**TASK OBJECTIVE**
Could you return the entire listing below exactly as written?

**MATERIAL PROVIDED**
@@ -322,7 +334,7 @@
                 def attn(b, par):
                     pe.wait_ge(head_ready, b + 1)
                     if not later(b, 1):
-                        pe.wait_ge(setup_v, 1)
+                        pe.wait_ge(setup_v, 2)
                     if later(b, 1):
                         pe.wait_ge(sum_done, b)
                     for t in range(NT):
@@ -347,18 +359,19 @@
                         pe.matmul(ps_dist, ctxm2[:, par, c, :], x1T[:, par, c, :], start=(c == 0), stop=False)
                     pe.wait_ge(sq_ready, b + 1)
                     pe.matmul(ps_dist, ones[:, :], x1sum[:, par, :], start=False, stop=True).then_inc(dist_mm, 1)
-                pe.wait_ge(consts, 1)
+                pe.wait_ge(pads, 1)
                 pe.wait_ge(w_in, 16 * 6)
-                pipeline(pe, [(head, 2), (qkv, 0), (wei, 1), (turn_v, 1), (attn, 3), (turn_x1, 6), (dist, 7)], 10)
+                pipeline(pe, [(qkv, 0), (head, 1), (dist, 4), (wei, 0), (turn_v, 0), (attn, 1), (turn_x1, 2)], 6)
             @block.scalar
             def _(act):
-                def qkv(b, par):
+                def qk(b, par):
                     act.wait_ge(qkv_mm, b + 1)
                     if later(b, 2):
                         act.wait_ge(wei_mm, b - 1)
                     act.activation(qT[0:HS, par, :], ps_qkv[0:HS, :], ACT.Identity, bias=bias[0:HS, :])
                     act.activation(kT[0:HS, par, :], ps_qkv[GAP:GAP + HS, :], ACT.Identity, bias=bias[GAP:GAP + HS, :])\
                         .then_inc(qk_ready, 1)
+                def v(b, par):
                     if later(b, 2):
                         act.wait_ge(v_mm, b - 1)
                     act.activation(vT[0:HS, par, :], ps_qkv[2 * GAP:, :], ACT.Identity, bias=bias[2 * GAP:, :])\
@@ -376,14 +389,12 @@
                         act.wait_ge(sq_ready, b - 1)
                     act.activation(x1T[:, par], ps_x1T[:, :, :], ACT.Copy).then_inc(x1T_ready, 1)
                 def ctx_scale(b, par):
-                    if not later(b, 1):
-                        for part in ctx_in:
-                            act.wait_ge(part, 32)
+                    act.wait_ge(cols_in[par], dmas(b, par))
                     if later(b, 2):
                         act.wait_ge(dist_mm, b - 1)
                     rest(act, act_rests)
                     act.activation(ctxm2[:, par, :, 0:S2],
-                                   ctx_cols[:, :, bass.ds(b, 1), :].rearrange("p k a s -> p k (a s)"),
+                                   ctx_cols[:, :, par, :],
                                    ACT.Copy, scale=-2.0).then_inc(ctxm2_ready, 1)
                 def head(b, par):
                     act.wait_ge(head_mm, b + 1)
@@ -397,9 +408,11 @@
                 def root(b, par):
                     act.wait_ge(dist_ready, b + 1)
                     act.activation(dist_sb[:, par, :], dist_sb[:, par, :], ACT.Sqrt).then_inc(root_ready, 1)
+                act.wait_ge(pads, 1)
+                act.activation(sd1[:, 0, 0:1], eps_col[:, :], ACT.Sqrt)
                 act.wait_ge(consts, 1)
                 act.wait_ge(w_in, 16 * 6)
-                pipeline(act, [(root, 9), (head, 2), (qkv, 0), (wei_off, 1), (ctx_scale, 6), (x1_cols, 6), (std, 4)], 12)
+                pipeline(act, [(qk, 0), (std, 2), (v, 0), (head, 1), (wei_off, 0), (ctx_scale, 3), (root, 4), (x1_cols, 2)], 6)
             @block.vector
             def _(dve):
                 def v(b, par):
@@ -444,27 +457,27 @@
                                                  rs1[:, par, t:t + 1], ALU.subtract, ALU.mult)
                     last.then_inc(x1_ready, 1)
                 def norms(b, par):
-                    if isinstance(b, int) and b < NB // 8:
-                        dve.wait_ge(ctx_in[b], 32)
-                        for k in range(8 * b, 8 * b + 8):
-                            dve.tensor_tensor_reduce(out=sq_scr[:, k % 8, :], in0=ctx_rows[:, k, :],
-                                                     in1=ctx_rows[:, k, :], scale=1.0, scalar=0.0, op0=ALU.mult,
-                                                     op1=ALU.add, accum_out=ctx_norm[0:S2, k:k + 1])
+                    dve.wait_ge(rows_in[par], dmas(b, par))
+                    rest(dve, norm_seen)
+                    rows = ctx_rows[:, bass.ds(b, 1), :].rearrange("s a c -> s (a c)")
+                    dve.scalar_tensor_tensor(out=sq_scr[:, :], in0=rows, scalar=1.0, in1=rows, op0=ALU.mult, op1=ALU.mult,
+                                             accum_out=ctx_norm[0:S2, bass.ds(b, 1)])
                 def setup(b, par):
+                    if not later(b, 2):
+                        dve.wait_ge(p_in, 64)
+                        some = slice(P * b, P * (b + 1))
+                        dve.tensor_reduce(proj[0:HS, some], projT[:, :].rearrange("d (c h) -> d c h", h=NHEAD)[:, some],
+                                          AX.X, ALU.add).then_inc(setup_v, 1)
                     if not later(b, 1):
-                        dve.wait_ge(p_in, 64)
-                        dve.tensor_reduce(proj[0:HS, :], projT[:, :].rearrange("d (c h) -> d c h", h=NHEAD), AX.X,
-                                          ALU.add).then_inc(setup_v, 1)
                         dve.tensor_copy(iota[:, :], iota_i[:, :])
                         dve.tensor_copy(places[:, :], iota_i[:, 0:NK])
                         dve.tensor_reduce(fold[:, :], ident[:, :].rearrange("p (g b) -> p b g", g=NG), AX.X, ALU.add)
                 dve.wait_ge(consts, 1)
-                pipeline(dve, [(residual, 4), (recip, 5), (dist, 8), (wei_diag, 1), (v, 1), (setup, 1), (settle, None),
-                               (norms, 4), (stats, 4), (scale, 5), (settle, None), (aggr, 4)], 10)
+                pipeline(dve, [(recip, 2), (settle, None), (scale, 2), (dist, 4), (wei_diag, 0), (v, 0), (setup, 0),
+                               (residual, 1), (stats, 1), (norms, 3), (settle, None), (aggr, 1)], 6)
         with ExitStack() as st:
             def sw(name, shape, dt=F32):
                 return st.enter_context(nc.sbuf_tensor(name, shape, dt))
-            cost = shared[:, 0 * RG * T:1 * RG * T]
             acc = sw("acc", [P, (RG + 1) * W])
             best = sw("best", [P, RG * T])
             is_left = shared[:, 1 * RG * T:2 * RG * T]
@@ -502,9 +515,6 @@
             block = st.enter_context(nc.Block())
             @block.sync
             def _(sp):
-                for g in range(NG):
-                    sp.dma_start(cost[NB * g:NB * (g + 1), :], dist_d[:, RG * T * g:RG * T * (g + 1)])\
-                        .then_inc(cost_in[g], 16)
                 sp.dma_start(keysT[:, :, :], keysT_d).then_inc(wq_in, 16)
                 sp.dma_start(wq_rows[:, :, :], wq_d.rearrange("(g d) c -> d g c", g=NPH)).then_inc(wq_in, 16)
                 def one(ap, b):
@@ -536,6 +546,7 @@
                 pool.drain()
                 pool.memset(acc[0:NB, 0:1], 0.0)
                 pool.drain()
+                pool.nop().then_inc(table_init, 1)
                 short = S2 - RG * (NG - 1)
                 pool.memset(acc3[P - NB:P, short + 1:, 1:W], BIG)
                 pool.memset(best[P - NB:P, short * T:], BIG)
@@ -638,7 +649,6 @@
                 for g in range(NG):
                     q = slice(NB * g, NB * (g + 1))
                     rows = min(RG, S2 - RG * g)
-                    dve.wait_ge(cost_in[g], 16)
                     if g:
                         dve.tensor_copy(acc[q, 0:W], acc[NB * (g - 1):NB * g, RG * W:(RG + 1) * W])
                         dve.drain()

**REPLY**
@@ -322,7 +334,7 @@
                 def attn(b, par):
                     pe.wait_ge(head_ready, b + 1)
                     if not later(b, 1):
-                        pe.wait_ge(setup_v, 1)
+                        pe.wait_ge(setup_v, 2)
                     if later(b, 1):
                         pe.wait_ge(sum_done, b)
                     for t in range(NT):
@@ -347,18 +359,19 @@
                         pe.matmul(ps_dist, ctxm2[:, par, c, :], x1T[:, par, c, :], start=(c == 0), stop=False)
                     pe.wait_ge(sq_ready, b + 1)
                     pe.matmul(ps_dist, ones[:, :], x1sum[:, par, :], start=False, stop=True).then_inc(dist_mm, 1)
-                pe.wait_ge(consts, 1)
+                pe.wait_ge(pads, 1)
                 pe.wait_ge(w_in, 16 * 6)
-                pipeline(pe, [(head, 2), (qkv, 0), (wei, 1), (turn_v, 1), (attn, 3), (turn_x1, 6), (dist, 7)], 10)
+                pipeline(pe, [(qkv, 0), (head, 1), (dist, 4), (wei, 0), (turn_v, 0), (attn, 1), (turn_x1, 2)], 6)
             @block.scalar
             def _(act):
-                def qkv(b, par):
+                def qk(b, par):
                     act.wait_ge(qkv_mm, b + 1)
                     if later(b, 2):
                         act.wait_ge(wei_mm, b - 1)
                     act.activation(qT[0:HS, par, :], ps_qkv[0:HS, :], ACT.Identity, bias=bias[0:HS, :])
                     act.activation(kT[0:HS, par, :], ps_qkv[GAP:GAP + HS, :], ACT.Identity, bias=bias[GAP:GAP + HS, :])\
                         .then_inc(qk_ready, 1)
+                def v(b, par):
                     if later(b, 2):
                         act.wait_ge(v_mm, b - 1)
                     act.activation(vT[0:HS, par, :], ps_qkv[2 * GAP:, :], ACT.Identity, bias=bias[2 * GAP:, :])\
@@ -376,14 +389,12 @@
                         act.wait_ge(sq_ready, b - 1)
                     act.activation(x1T[:, par], ps_x1T[:, :, :], ACT.Copy).then_inc(x1T_ready, 1)
                 def ctx_scale(b, par):
-                    if not later(b, 1):
-                        for part in ctx_in:
-                            act.wait_ge(part, 32)
+                    act.wait_ge(cols_in[par], dmas(b, par))
                     if later(b, 2):
                         act.wait_ge(dist_mm, b - 1)
                     rest(act, act_rests)
                     act.activation(ctxm2[:, par, :, 0:S2],
-                                   ctx_cols[:, :, bass.ds(b, 1), :].rearrange("p k a s -> p k (a s)"),
+                                   ctx_cols[:, :, par, :],
                                    ACT.Copy, scale=-2.0).then_inc(ctxm2_ready, 1)
                 def head(b, par):
                     act.wait_ge(head_mm, b + 1)
@@ -397,9 +408,11 @@
                 def root(b, par):
                     act.wait_ge(dist_ready, b + 1)
                     act.activation(dist_sb[:, par, :], dist_sb[:, par, :], ACT.Sqrt).then_inc(root_ready, 1)
+                act.wait_ge(pads, 1)
+                act.activation(sd1[:, 0, 0:1], eps_col[:, :], ACT.Sqrt)
                 act.wait_ge(consts, 1)
                 act.wait_ge(w_in, 16 * 6)
-                pipeline(act, [(root, 9), (head, 2), (qkv, 0), (wei_off, 1), (ctx_scale, 6), (x1_cols, 6), (std, 4)], 12)
+                pipeline(act, [(qk, 0), (std, 2), (v, 0), (head, 1), (wei_off, 0), (ctx_scale, 3), (root, 4), (x1_cols, 2)], 6)
             @block.vector
             def _(dve):
                 def v(b, par):
@@ -444,27 +457,27 @@
                                                  rs1[:, par, t:t + 1], ALU.subtract, ALU.mult)
                     last.then_inc(x1_ready, 1)
                 def norms(b, par):
-                    if isinstance(b, int) and b < NB // 8:
-                        dve.wait_ge(ctx_in[b], 32)
-                        for k in range(8 * b, 8 * b + 8):
-                            dve.tensor_tensor_reduce(out=sq_scr[:, k % 8, :], in0=ctx_rows[:, k, :],
-                                                     in1=ctx_rows[:, k, :], scale=1.0, scalar=0.0, op0=ALU.mult,
-                                                     op1=ALU.add, accum_out=ctx_norm[0:S2, k:k + 1])
+                    dve.wait_ge(rows_in[par], dmas(b, par))
+                    rest(dve, norm_seen)
+                    rows = ctx_rows[:, bass.ds(b, 1), :].rearrange("s a c -> s (a c)")
+                    dve.scalar_tensor_tensor(out=sq_scr[:, :], in0=rows, scalar=1.0, in1=rows, op0=ALU.mult, op1=ALU.mult,
+                                             accum_out=ctx_norm[0:S2, bass.ds(b, 1)])
                 def setup(b, par):
+                    if not later(b, 2):
+                        dve.wait_ge(p_in, 64)
+                        some = slice(P * b, P * (b + 1))
+                        dve.tensor_reduce(proj[0:HS, some], projT[:, :].rearrange("d (c h) -> d c h", h=NHEAD)[:, some],
+                                          AX.X, ALU.add).then_inc(setup_v, 1)
                     if not later(b, 1):
-                        dve.wait_ge(p_in, 64)
-                        dve.tensor_reduce(proj[0:HS, :], projT[:, :].rearrange("d (c h) -> d c h", h=NHEAD), AX.X,
-                                          ALU.add).then_inc(setup_v, 1)
                         dve.tensor_copy(iota[:, :], iota_i[:, :])
                         dve.tensor_copy(places[:, :], iota_i[:, 0:NK])
                         dve.tensor_reduce(fold[:, :], ident[:, :].rearrange("p (g b) -> p b g", g=NG), AX.X, ALU.add)
                 dve.wait_ge(consts, 1)
-                pipeline(dve, [(residual, 4), (recip, 5), (dist, 8), (wei_diag, 1), (v, 1), (setup, 1), (settle, None),
-                               (norms, 4), (stats, 4), (scale, 5), (settle, None), (aggr, 4)], 10)
+                pipeline(dve, [(recip, 2), (settle, None), (scale, 2), (dist, 4), (wei_diag, 0), (v, 0), (setup, 0),
+                               (residual, 1), (stats, 1), (norms, 3), (settle, None), (aggr, 1)], 6)
         with ExitStack() as st:
             def sw(name, shape, dt=F32):
                 return st.enter_context(nc.sbuf_tensor(name, shape, dt))
-            cost = shared[:, 0 * RG * T:1 * RG * T]
             acc = sw("acc", [P, (RG + 1) * W])
             best = sw("best", [P, RG * T])
             is_left = shared[:, 1 * RG * T:2 * RG * T]
@@ -502,9 +515,6 @@
             block = st.enter_context(nc.Block())
             @block.sync
             def _(sp):
-                for g in range(NG):
-                    sp.dma_start(cost[NB * g:NB * (g + 1), :], dist_d[:, RG * T * g:RG * T * (g + 1)])\
-                        .then_inc(cost_in[g], 16)
                 sp.dma_start(keysT[:, :, :], keysT_d).then_inc(wq_in, 16)
                 sp.dma_start(wq_rows[:, :, :], wq_d.rearrange("(g d) c -> d g c", g=NPH)).then_inc(wq_in, 16)
                 def one(ap, b):
@@ -536,6 +546,7 @@
                 pool.drain()
                 pool.memset(acc[0:NB, 0:1], 0.0)
                 pool.drain()
+                pool.nop().then_inc(table_init, 1)
                 short = S2 - RG * (NG - 1)
                 pool.memset(acc3[P - NB:P, short + 1:, 1:W], BIG)
                 pool.memset(best[P - NB:P, short * T:], BIG)
@@ -638,7 +649,6 @@
                 for g in range(NG):
                     q = slice(NB * g, NB * (g + 1))
                     rows = min(RG, S2 - RG * g)
-                    dve.wait_ge(cost_in[g], 16)
                     if g:
                         dve.tensor_copy(acc[q, 0:W], acc[NB * (g - 1):NB * g, RG * W:(RG + 1) * W])
                         dve.drain()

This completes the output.